Population density influences many aspects of an individual's life cycle. For example, at high densities, competition for resources can be higher, but finding a mate may be easier. My research tries to reveal how individuals can be adapted to different population densities. I am especially interested in understanding the circumstances under which both high and low-density specialists can co-exist. In order to research this, I use theoretical models that describe phenotypic plasticity and genetic processes. This work is embedded in the Collaborative Research Centre Transregio NC³ within which I will collaborate to apply the theoretical models to empirical data on fur seals (in collaboration with Joe Hofman) and fruit flies (in collaboration with Claudia Fricke and Laura Japke).

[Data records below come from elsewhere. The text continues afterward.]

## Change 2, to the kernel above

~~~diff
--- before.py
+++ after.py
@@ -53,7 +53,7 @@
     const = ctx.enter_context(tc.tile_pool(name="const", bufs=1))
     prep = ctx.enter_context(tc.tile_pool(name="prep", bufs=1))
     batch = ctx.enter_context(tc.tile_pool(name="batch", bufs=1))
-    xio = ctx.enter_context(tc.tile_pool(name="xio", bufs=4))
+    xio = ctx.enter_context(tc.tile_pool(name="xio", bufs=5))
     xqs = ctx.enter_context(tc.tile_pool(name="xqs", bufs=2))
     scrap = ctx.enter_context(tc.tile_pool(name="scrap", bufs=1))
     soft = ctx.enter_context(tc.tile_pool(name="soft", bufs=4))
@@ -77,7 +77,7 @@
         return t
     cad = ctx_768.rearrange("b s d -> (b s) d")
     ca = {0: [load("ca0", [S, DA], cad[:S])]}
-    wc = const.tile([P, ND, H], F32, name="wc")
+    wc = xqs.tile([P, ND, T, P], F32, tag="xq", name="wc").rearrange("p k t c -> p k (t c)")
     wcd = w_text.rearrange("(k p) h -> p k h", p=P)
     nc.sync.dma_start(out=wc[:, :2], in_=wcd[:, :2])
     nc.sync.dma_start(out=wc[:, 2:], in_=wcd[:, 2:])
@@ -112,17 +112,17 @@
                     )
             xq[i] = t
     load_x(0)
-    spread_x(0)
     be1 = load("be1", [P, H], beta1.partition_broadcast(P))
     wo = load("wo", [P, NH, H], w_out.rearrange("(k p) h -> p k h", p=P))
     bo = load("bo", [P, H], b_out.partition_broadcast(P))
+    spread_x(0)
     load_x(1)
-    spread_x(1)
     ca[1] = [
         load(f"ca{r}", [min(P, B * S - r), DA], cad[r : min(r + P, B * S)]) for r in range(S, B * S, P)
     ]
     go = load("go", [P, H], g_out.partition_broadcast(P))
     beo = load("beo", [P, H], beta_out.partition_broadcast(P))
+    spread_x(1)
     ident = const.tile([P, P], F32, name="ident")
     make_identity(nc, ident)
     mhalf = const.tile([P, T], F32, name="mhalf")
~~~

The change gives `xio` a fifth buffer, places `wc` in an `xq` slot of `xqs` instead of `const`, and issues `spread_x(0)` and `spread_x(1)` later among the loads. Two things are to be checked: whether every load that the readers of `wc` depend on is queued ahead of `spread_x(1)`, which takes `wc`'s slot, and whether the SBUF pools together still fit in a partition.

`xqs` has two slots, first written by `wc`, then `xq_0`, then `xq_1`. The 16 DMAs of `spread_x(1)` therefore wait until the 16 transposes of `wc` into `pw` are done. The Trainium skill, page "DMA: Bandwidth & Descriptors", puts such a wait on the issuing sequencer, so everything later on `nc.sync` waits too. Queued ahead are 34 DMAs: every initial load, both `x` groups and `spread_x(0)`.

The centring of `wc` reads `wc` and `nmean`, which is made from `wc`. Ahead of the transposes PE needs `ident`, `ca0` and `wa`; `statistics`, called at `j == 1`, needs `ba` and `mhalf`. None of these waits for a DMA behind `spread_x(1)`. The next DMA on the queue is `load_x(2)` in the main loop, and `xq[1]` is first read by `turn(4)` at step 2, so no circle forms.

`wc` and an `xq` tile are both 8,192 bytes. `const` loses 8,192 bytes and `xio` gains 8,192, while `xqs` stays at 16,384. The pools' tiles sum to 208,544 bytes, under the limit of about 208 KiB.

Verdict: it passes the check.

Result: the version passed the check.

Small populations are often strongly affected by genetic drift, demographic stochasticity and often also by changing environmental conditions. My main objective is to understand:
(a) how genetic variation can be maintained in populations living in temporally variable environments,
(b) how much genetic variation is needed for small populations to escape extinction, and
(c) what eco-evolutionary feedback can be obtained between population sizes and genetic variation. Mathematical models with fluctuations in both selection pressures and population sizes will be constructed. The model results will then be applied to suitable empirical data.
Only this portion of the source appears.